CARLOS MARX: HISTORIA DE SU VIDA (XXIX)

CARLOS MARX: HISTORIA DE SU VIDA (XXIX) 1Entregamos esta semana la tercera parte del Capítulo X de la magnífica Biografía de Carlos Marx, escrita por Franz Mehring. En esta parte, el autor relata un nuevo episodio de disputas entre los exiliados revolucionarios, surgidas con motivo de los cambios en poder en Francia y Alemania.

CAPÍTULO X

CONMOCIONES DINÁSTICAS

3. NUEVAS LUCHAS ENTRE LOS EXILIADOS

El carácter complejo de la guerra italiana resolvió viejos desacuerdos y provocó nuevos conflictos entre los emigrados.

Mientras que los fugitivos italianos y franceses combatían la fusión del movimiento de la unidad italiana con el golpe de Estado francés, una gran parte de los exiliados alemanes se disponía a repetir aquellas torpezas cuya primera edición les había generado un destierro de diez años. No es que compartieran, ni mucho menos, los puntos de vista de Lassalle, sino que se entusiasmaban con la «nueva era» por la gracia del Príncipe Regente, con la esperanza de que también a ellos los alcanzaría un rayo del nuevo sol; estaban poseídos por una verdadera «furia de amnistía», según la frase satírica de Freiligrath, y dispuestos a cualquier acto patriótico, si la «Alteza real», como Kinkel había pronosticado ya ante el consejo de guerra de Rastatt, se decidía a forjar con la espada la unidad del Imperio.
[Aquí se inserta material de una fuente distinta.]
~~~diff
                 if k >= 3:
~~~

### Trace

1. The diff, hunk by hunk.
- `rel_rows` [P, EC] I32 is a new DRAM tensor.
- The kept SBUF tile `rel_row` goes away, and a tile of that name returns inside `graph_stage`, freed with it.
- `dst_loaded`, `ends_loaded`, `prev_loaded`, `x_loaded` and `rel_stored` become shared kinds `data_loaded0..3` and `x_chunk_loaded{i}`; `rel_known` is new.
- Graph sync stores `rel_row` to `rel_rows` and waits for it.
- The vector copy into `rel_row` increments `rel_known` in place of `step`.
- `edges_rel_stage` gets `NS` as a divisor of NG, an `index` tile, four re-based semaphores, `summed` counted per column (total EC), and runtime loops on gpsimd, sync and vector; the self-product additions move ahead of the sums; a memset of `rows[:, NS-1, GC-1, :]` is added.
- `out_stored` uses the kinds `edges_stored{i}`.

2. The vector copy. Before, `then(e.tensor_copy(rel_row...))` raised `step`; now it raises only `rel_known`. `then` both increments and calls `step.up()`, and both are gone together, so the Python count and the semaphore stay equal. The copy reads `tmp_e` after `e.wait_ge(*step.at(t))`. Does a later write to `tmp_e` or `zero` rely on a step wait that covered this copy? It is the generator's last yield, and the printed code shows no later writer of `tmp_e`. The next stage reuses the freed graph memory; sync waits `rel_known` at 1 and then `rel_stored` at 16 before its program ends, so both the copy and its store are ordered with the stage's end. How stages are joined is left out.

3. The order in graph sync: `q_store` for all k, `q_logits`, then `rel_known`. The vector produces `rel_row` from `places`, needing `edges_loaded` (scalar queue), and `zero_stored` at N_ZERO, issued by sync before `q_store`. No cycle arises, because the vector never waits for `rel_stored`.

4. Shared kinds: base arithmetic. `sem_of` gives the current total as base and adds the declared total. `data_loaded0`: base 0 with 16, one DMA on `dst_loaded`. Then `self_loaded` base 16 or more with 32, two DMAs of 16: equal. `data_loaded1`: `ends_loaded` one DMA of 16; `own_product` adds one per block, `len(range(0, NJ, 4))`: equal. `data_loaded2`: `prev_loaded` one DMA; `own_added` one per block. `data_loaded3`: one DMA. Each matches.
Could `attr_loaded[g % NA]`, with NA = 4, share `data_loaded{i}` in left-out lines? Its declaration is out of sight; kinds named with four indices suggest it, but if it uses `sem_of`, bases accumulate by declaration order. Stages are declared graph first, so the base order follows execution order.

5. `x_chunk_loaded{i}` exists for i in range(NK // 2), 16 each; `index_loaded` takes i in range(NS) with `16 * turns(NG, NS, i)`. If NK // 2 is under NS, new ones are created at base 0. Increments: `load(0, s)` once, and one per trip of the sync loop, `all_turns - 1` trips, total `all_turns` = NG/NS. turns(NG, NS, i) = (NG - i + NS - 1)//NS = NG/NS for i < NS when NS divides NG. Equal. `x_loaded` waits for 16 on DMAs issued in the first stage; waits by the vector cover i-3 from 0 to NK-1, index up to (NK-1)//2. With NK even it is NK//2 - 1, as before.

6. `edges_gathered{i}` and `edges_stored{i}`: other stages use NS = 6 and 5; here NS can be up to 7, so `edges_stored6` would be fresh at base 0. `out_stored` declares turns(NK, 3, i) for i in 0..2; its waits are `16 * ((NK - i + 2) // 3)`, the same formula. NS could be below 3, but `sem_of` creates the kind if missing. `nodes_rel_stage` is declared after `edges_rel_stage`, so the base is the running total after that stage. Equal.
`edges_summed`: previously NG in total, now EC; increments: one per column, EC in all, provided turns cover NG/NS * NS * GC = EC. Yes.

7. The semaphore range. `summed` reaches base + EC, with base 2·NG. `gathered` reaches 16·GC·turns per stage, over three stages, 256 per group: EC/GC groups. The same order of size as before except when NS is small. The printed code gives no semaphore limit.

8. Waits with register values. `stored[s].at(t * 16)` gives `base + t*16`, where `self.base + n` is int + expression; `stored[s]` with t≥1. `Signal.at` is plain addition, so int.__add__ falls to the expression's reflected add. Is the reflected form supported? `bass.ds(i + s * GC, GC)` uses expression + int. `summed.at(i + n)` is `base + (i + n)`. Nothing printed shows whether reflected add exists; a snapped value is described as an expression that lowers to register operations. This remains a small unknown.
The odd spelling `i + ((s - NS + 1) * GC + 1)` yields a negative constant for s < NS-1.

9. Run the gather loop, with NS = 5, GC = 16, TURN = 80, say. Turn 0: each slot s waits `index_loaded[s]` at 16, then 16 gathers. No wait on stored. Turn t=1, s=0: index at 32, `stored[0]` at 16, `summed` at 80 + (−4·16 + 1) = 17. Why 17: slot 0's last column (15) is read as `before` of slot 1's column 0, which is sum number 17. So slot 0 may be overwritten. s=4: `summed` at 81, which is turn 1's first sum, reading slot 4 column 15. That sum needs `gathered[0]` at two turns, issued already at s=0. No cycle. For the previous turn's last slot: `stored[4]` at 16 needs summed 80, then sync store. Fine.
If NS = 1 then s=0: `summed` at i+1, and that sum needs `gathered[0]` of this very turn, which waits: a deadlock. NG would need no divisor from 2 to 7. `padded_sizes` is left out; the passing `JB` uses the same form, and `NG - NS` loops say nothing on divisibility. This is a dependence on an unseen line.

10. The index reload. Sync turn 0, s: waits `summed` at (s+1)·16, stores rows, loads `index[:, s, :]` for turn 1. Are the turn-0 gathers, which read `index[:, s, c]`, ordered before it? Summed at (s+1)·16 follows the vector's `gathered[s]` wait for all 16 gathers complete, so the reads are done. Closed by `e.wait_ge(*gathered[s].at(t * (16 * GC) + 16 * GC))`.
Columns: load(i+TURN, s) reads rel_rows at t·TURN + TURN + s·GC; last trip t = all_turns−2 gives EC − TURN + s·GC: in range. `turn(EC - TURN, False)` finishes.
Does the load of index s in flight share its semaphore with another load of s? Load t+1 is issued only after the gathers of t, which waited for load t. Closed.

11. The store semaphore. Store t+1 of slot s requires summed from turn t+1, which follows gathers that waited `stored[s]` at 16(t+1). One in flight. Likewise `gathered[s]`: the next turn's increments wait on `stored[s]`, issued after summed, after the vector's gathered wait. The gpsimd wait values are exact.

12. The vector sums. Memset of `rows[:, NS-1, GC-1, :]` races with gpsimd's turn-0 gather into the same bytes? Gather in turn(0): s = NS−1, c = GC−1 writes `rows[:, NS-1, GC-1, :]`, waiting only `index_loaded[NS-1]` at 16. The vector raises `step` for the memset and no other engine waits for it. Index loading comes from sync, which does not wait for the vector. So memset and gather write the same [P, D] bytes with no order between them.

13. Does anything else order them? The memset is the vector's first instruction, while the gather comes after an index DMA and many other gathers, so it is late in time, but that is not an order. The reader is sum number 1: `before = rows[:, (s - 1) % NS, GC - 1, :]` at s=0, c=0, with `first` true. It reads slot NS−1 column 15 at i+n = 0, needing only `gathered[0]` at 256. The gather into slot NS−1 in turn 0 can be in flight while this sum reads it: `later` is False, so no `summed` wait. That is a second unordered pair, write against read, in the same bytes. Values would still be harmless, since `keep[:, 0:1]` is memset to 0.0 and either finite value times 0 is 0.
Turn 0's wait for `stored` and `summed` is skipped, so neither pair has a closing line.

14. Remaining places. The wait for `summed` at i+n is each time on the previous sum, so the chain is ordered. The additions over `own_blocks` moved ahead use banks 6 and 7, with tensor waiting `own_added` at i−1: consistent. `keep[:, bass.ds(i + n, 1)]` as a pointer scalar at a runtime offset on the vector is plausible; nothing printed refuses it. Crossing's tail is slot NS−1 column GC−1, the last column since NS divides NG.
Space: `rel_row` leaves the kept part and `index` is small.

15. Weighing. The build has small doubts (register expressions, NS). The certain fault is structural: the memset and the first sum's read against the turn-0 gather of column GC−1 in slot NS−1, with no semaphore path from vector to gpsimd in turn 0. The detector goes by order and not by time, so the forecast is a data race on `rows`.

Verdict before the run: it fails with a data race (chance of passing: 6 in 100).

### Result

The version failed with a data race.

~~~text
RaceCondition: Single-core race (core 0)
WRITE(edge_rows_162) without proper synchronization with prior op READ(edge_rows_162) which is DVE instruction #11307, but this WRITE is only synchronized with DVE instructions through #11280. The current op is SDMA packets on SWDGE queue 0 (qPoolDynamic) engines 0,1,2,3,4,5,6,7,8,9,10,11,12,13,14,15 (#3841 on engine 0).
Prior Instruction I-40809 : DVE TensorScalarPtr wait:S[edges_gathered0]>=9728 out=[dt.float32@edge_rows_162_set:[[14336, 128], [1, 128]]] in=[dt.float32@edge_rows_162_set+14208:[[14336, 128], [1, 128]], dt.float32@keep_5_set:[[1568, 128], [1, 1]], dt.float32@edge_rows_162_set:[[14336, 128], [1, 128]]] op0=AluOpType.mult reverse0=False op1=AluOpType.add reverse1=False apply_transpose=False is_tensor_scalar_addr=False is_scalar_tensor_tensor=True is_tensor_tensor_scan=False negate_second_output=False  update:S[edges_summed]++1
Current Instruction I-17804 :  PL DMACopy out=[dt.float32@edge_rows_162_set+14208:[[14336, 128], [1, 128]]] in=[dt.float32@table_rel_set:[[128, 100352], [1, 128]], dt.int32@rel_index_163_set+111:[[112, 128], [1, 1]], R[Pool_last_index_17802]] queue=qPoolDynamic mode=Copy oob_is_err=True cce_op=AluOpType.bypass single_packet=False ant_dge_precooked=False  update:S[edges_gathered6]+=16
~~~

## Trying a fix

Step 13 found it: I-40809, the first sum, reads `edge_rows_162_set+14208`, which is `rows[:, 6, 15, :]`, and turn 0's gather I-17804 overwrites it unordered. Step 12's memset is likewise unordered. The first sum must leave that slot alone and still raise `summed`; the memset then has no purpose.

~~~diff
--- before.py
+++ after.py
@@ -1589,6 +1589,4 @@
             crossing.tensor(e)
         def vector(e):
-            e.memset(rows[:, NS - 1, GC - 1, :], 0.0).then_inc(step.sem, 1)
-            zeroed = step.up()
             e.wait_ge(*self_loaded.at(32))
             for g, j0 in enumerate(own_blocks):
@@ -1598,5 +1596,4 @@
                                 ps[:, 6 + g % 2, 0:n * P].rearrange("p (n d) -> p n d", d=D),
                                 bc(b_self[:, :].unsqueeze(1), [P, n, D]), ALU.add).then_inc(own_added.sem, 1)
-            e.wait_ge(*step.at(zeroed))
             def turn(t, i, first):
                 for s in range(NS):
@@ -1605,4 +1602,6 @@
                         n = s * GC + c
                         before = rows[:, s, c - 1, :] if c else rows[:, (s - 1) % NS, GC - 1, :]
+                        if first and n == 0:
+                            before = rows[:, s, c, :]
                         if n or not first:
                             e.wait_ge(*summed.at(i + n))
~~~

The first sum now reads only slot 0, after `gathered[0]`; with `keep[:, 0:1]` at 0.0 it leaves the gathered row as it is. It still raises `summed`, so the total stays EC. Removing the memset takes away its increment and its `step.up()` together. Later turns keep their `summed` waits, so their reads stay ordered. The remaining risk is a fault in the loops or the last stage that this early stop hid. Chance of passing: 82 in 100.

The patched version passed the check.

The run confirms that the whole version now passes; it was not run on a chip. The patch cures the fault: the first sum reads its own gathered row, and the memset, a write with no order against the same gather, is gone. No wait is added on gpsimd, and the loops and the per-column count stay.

Kinkel se convirtió nuevamente en el portavoz de estas tendencias, con su Hermann, un semanario que empezó a publicarse el 1 de enero de 1859 y cuyo título antediluviano indicaba bien a las claras qué ideología tenía. Pronto se transformó en el órgano auténtico de aquella —para decirlo también con Freiligrath— «nostalgia patriótica», ansiosa de hundirse cuanto antes en el «bullicio liberal de los suboficiales prusianos». Esto hizo que el semanario de Kinkel se impusiera rápidamente, matando enseguida al Nuevos tiempos, un periodiquito obrero que editaba Edgar Bauer por encargo de la Liga de Cultura Obrera. Como el Nuevos tiempos vivía casi exclusivamente del crédito del impresor, se vinieron a pique tan rápido como Kinkel le ofreció a éste la empresa mucho más beneficiosa y sólida del Hermann. Sin embargo, esta jugada no encontró el aplauso unánime ni aun en el seno de los exiliados burgueses; el librecambista Faucher creó un comité de ayuda financiera para proseguir con la publicación de Nuevos tiempos, rebautizándolo con el título de El Pueblo. De su redacción se encargó Elard Biskamp, un emigrado de Hesse que había colaborado en Nuevos tiempos desde las provincias y que ahora abandonaba su puesto de maestro para dedicarse al renaciente periódico.

Biskamp fue a visitar inmediatamente a Marx, acompañado por Liebknecht, para solicitar su colaboración. Desde la hecatombe de 1850, Marx había roto todo contacto con la Liga de Cultura Obrera. Le disgustó incluso que Liebknecht reanudara personalmente relaciones con esta organización, si bien la opinión de Liebknecht de que un partido obrero sin obreros era una contradicción lógica, tenía bastante peso. No obstante, se comprendía perfectamente que Marx no lograra sobreponerse tan pronto a los desagradables recuerdos del pasado, y dejó «estupefacta» a una comisión de la Liga que fue a visitarlo con la declaración de que Engels y él no habían recibido sus títulos de representantes del partido proletario de nadie más que de sí mismos, refrendados por el odio general y personal con el que los enaltecían los partidos del Viejo Mundo.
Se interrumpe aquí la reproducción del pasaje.